Benchmarking results show that YOLO11-ARL-PD achieves 89.0% precision and 71.2% mAP@0.5–0.95, outperforming many mainstream lightweight detection models. Cross-crop testing demonstrates that the improved model consistently performs better on public datasets for tomato, corn, and apple. Visual results indicate that the model exhibits more focused responses and better boundary alignment in scenarios involving isolated objects, objects with visible edges, densely clustered objects, and occluded objects.

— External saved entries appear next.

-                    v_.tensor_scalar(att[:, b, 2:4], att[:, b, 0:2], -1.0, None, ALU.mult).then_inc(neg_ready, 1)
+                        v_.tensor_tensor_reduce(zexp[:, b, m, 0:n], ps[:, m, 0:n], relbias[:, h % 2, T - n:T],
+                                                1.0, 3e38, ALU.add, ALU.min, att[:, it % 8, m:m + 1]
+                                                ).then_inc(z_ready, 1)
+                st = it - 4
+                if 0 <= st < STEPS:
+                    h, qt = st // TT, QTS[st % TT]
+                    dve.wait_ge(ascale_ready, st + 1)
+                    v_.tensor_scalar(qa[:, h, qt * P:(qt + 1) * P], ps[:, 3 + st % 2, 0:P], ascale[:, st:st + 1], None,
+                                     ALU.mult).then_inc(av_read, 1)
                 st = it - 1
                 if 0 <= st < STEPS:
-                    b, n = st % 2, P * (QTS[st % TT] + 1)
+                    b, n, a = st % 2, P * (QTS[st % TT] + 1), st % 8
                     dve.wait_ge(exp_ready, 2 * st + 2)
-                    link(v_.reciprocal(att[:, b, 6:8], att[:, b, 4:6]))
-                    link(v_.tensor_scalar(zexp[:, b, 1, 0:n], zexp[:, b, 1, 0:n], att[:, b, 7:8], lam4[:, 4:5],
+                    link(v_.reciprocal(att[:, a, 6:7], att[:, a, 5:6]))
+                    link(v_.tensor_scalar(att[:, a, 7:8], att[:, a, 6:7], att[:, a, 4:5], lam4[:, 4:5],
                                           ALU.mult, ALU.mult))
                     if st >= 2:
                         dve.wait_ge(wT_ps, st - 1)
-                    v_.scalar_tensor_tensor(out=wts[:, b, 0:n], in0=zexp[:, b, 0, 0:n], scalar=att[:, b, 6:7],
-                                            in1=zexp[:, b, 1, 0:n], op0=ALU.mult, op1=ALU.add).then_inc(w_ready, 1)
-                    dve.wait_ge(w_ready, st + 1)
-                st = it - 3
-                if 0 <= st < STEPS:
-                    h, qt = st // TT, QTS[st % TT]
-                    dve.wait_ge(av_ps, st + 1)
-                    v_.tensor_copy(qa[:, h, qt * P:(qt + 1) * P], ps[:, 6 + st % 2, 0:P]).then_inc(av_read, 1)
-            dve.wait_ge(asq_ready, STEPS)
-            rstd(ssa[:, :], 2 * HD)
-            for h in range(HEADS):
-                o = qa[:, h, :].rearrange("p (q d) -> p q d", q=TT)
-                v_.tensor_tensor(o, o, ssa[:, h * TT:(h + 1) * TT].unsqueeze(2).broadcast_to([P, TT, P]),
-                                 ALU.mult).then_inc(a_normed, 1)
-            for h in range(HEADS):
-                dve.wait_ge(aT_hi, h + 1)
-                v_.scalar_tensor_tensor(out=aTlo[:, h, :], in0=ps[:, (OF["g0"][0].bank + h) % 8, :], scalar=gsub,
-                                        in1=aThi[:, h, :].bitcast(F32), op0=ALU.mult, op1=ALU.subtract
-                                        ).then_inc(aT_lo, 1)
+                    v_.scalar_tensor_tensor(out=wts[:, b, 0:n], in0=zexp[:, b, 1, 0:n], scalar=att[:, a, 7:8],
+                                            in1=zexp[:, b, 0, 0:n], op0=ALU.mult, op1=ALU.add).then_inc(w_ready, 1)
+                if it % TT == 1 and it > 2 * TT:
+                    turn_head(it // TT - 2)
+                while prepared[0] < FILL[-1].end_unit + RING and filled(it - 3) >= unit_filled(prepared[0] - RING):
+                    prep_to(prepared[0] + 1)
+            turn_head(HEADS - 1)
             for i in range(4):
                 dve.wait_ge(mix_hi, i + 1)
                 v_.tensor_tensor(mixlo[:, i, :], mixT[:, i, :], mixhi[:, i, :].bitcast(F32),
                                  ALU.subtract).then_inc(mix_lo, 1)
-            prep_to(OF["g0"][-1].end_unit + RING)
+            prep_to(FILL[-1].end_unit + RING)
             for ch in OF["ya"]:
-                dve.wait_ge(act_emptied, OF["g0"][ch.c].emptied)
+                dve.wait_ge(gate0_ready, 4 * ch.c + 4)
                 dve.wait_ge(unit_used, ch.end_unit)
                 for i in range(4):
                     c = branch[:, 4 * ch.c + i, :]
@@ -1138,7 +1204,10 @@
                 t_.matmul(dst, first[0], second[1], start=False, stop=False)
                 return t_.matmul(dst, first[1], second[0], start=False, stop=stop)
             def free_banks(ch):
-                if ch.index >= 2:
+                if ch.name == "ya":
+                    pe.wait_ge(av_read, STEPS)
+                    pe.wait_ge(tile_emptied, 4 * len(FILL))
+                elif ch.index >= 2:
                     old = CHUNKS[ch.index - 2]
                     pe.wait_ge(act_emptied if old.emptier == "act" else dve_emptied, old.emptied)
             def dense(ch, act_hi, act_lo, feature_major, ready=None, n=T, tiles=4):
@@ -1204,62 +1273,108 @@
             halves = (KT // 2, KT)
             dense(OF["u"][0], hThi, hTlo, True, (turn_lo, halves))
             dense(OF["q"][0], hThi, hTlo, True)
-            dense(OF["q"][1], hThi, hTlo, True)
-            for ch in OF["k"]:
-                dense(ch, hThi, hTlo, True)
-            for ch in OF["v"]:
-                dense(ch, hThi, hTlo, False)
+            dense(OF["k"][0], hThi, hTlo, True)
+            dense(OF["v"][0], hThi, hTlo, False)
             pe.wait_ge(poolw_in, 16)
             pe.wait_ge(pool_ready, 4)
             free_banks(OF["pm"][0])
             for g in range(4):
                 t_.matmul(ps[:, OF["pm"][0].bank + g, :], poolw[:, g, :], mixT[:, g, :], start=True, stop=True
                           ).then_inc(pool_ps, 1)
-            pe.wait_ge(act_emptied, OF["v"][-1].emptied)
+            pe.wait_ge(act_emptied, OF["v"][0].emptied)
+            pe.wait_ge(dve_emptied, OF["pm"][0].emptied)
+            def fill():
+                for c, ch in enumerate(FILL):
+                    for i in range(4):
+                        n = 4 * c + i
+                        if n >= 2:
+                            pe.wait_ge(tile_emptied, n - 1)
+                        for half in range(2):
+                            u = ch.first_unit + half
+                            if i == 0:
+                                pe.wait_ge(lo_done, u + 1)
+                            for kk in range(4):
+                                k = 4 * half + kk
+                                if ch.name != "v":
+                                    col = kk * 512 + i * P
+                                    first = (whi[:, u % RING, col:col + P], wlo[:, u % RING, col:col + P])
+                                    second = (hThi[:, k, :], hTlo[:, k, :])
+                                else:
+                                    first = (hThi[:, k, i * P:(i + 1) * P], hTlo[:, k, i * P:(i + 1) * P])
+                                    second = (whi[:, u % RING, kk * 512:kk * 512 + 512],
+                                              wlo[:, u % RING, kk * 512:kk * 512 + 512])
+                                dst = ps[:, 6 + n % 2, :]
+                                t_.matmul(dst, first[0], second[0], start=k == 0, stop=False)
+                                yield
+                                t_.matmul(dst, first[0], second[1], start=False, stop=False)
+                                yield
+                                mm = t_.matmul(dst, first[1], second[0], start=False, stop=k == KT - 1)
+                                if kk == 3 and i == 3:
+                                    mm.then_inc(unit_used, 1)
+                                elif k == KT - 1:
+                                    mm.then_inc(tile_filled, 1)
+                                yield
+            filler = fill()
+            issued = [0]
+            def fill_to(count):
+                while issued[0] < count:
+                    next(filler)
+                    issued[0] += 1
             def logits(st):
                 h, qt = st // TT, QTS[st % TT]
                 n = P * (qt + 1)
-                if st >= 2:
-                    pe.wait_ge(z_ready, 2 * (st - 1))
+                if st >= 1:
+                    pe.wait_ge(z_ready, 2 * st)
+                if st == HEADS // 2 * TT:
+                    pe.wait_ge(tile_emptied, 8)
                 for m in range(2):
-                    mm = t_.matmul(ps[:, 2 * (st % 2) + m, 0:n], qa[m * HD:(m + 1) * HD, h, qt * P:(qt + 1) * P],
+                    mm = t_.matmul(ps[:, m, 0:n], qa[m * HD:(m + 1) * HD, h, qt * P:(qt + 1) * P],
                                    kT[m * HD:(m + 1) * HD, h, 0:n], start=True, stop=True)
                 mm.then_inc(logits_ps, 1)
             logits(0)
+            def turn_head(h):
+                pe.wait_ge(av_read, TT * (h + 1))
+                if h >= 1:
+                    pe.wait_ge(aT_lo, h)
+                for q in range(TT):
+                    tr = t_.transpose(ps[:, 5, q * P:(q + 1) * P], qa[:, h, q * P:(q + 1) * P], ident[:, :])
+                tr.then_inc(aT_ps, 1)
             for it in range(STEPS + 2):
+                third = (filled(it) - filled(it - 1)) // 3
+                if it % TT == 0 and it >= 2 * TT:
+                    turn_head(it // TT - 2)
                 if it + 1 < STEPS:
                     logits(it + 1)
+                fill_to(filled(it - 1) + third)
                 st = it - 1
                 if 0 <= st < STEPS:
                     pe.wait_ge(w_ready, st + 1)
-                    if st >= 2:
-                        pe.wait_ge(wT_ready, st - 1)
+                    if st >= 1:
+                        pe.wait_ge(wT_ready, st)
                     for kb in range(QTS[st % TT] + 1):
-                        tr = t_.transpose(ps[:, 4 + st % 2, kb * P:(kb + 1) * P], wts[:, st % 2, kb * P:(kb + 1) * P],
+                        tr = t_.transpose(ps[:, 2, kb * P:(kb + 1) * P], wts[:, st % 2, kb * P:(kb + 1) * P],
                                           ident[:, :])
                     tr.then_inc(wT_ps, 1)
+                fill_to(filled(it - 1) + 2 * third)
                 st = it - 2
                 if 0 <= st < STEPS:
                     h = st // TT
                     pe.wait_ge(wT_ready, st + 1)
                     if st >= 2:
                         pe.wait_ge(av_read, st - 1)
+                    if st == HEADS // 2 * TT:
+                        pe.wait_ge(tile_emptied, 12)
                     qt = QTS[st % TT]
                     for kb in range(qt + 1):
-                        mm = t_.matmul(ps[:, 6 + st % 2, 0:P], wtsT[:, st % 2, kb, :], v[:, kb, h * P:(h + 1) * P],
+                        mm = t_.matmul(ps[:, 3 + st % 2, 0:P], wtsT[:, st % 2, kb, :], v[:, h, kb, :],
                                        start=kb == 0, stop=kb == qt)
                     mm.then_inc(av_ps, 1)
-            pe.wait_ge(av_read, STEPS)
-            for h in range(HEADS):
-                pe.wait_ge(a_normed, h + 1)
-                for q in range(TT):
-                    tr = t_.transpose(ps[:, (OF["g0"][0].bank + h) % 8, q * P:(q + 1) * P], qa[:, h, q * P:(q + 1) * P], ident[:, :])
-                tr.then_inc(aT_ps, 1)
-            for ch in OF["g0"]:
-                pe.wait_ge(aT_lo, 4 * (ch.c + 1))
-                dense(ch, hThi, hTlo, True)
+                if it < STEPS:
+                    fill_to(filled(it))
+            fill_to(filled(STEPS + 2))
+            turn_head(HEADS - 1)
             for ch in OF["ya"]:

Overall, the experimental results demonstrate a consistent trend of improvement across three dimensions: numerical metrics, class generalization, and spatial response. This indicates that the performance gains achieved by the proposed method do not rely on expanding the model’s size but are instead realized through a combination of data distribution reconstruction, key structural optimization, and capacity reconfiguration. Under lightweight constraints, the model still maintains a relatively stable detection performance, suggesting it has potential for deployment in real-world agricultural scenarios.

However, the validation in this paper is primarily based on public datasets and offline testing environments, and field deployment evaluations on existing agricultural drone platforms have not yet been completed. Therefore, future work will focus on conducting further research in real-world flight scenarios. First, the model will be deployed onto existing agricultural drones or onboard edge computing platforms to test real-time inference capabilities, stability, and resource consumption during actual field inspection processes. Second, we will focus on evaluating the model’s recognition performance under external noise disturbances such as drone vibrations, changes in flight attitude, motion blur, image defocusing, sudden changes in lighting, and complex weather conditions, to more comprehensively validate its engineering applicability. To address these field noise characteristics, we may introduce enhancement strategies for blur degradation and dynamic disturbances, robust feature modeling methods, or temporal information constraint mechanisms to improve the model’s stable detection capabilities under continuous flight data collection conditions. Subsequently, we will conduct more systematic validation of the model’s long-term generalization and cross-domain adaptability using larger-scale, cross-regional, and cross-seasonal datasets, thereby providing more robust experimental evidence for practical implementation in smart crop protection scenarios.